Bring water to boil in 1 1/2-gallon pot while preparing other
ingredients.

Heat oil over medium heat in large skillet. Shake flour and
seasonings in bag; add 10-12 pieces of duck and shake until lightly
floured. Brown in preheated pan 5 minutes. DON'T OVERCOOK.

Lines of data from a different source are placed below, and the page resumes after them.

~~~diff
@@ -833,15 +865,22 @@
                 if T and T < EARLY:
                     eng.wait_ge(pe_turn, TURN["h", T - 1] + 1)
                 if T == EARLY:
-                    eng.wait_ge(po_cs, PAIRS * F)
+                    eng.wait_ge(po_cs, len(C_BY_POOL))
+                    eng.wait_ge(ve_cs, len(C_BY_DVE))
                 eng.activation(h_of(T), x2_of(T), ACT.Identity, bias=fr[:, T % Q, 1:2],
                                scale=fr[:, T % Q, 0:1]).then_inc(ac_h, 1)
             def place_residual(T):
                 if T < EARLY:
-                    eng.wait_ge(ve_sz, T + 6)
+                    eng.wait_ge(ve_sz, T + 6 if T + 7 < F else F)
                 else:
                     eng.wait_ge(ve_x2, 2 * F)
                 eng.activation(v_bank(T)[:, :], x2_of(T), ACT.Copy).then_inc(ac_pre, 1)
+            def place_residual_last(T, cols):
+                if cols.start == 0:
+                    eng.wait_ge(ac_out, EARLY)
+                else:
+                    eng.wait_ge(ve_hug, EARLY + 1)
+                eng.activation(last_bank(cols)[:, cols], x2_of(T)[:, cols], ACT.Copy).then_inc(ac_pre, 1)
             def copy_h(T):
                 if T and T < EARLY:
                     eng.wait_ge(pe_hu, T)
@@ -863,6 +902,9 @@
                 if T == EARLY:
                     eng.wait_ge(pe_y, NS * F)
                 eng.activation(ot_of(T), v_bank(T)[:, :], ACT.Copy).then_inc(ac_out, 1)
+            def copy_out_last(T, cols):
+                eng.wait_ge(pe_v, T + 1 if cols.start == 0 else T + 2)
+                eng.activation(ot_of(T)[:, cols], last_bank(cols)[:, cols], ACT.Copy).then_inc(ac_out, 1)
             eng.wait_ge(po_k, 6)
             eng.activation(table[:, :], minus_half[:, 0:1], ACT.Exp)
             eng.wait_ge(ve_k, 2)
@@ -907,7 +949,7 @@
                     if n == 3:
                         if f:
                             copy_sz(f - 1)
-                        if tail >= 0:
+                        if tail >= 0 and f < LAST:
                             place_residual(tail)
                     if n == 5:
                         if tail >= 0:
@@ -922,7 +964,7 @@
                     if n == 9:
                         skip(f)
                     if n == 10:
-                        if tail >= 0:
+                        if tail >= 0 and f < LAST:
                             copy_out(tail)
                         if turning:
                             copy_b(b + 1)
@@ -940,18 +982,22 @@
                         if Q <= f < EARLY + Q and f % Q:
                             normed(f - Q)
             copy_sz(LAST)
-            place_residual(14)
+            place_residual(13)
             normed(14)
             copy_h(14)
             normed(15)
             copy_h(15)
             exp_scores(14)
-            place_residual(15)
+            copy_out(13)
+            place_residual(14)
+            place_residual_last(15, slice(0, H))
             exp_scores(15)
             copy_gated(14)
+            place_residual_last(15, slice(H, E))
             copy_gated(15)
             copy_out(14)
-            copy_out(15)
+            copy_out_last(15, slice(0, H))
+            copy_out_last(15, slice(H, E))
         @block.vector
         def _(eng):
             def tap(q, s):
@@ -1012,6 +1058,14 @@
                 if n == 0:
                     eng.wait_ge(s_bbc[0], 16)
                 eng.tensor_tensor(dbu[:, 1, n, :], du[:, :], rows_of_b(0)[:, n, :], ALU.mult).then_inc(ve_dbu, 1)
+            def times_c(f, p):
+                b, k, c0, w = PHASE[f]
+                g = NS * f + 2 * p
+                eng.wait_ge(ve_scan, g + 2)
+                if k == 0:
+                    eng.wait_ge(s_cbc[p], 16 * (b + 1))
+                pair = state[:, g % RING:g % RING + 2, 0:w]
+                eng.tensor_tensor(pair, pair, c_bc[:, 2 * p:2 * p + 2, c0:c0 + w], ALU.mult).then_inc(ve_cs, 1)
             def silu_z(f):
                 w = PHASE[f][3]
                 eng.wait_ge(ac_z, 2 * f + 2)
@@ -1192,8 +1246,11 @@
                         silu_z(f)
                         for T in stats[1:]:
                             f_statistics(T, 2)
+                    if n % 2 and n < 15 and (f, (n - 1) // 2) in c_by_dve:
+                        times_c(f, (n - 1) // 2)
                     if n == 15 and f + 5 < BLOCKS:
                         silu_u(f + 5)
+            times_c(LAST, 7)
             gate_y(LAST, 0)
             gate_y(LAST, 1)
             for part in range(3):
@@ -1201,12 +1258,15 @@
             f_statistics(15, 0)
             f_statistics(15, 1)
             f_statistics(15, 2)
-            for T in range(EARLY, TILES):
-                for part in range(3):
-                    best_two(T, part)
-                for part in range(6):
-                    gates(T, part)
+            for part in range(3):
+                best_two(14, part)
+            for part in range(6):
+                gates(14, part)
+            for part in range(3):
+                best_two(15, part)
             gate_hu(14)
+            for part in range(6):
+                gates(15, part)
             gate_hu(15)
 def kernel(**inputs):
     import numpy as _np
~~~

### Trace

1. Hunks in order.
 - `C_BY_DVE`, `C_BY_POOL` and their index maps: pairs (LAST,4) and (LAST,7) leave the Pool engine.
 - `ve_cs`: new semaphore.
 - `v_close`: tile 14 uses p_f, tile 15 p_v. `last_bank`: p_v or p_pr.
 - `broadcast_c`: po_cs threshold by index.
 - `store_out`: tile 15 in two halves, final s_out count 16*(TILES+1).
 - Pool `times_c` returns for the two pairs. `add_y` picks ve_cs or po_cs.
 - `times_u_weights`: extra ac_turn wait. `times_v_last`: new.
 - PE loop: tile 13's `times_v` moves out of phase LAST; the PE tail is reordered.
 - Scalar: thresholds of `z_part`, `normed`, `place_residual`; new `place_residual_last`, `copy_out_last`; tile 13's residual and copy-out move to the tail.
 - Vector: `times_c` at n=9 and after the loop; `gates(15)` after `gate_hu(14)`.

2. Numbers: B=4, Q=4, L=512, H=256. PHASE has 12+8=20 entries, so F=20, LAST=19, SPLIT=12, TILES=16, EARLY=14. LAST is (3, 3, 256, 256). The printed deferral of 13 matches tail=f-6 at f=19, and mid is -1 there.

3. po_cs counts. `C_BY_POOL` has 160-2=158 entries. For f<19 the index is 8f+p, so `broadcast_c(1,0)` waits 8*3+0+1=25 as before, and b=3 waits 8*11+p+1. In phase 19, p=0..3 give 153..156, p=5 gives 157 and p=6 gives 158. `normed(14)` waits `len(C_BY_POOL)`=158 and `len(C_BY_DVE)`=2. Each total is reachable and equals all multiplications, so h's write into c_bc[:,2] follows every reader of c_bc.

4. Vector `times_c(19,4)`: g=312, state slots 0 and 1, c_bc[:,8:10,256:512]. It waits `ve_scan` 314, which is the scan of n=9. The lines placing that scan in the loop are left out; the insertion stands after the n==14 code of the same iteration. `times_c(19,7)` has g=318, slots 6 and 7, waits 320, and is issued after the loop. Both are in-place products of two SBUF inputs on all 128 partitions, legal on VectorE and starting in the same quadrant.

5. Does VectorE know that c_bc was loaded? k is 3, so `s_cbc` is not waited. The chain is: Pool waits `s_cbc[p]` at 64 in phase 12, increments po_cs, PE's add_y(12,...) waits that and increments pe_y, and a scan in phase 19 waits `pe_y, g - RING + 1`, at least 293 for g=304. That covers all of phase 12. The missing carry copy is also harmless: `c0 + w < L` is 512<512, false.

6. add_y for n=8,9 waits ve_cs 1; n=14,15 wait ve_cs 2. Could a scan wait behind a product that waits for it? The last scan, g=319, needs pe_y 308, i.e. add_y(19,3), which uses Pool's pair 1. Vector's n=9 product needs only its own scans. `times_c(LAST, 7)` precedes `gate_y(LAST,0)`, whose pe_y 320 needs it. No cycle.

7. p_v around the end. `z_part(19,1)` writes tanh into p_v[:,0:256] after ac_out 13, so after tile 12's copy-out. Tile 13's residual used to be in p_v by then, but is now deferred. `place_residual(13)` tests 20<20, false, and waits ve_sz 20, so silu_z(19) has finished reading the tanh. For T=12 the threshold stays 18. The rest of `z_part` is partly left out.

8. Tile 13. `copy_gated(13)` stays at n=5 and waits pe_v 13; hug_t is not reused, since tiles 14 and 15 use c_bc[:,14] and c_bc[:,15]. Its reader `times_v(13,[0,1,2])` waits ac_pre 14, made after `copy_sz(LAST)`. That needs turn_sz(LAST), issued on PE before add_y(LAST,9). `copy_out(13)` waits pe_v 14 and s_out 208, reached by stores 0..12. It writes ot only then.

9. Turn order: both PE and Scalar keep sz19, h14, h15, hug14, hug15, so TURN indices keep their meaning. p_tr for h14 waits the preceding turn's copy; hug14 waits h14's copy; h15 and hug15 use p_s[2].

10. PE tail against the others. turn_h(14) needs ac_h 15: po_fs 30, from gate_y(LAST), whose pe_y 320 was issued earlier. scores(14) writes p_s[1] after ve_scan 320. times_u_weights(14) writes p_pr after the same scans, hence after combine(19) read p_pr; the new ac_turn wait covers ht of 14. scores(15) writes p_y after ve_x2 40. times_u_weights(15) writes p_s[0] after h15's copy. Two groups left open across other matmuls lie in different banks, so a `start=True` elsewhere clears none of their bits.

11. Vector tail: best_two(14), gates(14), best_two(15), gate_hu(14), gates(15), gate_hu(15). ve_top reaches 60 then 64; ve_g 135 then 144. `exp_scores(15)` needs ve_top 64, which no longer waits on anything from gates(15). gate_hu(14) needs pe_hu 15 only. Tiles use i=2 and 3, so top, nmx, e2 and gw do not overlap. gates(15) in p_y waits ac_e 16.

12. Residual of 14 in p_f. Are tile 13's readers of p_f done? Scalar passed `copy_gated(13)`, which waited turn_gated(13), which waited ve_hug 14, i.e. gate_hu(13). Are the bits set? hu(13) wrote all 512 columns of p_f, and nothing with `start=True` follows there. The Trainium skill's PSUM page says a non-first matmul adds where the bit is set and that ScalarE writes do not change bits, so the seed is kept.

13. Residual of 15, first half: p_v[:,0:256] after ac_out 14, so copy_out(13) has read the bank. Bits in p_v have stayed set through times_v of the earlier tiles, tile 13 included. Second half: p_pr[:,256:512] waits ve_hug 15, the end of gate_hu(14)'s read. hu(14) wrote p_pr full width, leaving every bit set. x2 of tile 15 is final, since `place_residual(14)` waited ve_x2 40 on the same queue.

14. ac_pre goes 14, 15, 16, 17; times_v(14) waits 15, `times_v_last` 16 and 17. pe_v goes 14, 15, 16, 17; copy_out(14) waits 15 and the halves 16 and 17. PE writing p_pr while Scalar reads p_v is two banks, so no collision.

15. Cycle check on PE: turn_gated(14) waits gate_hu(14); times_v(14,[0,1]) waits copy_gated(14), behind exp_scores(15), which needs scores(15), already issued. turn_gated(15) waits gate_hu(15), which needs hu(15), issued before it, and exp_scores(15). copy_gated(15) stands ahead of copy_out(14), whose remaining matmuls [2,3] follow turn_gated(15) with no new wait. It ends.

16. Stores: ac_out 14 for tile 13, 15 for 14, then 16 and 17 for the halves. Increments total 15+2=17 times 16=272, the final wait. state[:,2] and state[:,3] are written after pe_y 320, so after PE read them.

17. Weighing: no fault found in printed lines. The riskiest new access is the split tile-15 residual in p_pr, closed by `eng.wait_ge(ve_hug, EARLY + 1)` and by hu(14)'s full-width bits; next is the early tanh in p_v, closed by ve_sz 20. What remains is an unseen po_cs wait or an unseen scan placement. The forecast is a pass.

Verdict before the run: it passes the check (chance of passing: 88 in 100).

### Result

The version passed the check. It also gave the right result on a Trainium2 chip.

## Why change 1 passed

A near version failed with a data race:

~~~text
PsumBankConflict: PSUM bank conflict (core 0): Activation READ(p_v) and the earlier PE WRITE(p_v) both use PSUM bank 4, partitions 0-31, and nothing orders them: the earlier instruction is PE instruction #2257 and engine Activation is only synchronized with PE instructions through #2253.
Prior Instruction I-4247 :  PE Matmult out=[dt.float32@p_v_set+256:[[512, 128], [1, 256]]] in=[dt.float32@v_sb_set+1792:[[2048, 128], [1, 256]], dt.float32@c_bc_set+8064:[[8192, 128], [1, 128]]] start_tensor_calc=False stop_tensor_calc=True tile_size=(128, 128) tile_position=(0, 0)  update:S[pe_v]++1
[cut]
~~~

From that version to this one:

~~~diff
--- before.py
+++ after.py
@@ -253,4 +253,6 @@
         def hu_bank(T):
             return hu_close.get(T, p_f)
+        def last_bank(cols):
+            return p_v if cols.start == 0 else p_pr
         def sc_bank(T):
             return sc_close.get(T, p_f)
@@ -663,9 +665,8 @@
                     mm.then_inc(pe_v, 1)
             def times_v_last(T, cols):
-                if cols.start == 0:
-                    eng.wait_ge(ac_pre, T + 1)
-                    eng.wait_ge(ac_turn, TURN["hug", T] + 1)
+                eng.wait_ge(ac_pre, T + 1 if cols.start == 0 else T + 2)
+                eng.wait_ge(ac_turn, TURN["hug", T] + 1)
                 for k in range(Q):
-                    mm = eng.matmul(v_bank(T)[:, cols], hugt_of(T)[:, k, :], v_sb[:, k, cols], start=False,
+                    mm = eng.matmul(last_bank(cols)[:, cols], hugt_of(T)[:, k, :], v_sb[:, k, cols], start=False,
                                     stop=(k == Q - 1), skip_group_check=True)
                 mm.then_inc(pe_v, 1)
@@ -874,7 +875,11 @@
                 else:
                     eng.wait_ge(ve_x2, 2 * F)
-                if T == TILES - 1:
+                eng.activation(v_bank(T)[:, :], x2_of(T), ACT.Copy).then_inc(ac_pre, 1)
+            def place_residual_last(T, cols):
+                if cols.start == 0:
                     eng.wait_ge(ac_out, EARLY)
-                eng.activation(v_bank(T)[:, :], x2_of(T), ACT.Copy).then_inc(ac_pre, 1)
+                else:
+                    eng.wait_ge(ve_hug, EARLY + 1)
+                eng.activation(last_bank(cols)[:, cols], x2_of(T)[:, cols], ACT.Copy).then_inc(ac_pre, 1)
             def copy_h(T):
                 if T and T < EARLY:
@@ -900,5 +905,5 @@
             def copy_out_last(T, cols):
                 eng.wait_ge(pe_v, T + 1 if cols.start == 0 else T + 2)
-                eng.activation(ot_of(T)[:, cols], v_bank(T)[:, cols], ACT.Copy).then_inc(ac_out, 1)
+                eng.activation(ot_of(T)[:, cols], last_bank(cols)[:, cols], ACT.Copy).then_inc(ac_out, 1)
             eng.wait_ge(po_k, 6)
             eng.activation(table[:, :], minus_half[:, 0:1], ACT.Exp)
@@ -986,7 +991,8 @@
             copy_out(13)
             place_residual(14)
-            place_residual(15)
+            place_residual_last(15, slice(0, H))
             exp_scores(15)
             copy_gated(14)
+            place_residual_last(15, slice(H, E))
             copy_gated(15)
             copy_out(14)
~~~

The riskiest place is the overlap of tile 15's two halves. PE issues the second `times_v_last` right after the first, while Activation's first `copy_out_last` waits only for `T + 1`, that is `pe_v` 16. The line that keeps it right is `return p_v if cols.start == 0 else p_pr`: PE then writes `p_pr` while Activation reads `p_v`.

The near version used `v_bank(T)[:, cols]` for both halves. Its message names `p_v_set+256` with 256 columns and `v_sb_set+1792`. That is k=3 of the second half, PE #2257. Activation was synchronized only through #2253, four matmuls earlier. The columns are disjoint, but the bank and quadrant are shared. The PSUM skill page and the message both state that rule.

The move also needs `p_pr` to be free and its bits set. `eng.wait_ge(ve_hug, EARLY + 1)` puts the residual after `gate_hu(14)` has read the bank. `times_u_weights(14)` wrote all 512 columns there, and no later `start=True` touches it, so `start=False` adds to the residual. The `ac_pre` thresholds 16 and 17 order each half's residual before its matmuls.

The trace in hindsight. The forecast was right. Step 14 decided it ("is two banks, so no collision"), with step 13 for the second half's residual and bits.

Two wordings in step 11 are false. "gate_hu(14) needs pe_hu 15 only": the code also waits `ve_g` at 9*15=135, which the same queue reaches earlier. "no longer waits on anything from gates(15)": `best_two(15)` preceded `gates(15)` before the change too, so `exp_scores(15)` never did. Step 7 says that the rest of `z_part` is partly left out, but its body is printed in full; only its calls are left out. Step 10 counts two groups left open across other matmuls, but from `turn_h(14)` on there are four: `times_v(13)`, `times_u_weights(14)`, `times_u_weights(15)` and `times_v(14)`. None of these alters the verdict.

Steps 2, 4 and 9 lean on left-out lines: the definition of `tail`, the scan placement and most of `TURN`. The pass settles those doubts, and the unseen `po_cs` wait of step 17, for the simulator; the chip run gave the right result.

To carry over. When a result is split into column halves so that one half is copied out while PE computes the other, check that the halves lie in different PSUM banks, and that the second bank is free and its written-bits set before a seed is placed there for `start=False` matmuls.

Remove duck from pan, drain on paper towel. Repeat until all meat is
browned. Discard remaining flour.

Saute vegetables in meat skillet until onions brown lightly. Add duck
and stir-fry 10 minutes.

Dissolve cubes in 8 c boiling water. Add chicken rice soup, tomatoes
and seasonings. Add sauted vegetables and duck. Cover and cook 45
minutes at low to medium heat.

To make roux, heat oil to medium hot in skillet. Sprinkle 1/4 c flour
into oil and stir. Continue adding flour a little at a time until
flour/oil mixture is dry (10-12 minutes) and light brown. DON'T BURN.
Remove from heat. Cool 5 minutes. Add 2 c hot duck soup and stir over
heat until mixture thickens. Return roux to soup after soup cooks 45
minutes. Cover and cook 30 minutes, stirring occasionally. Remove
from heat, set aside 20 minutes. Serve over short-grain rice.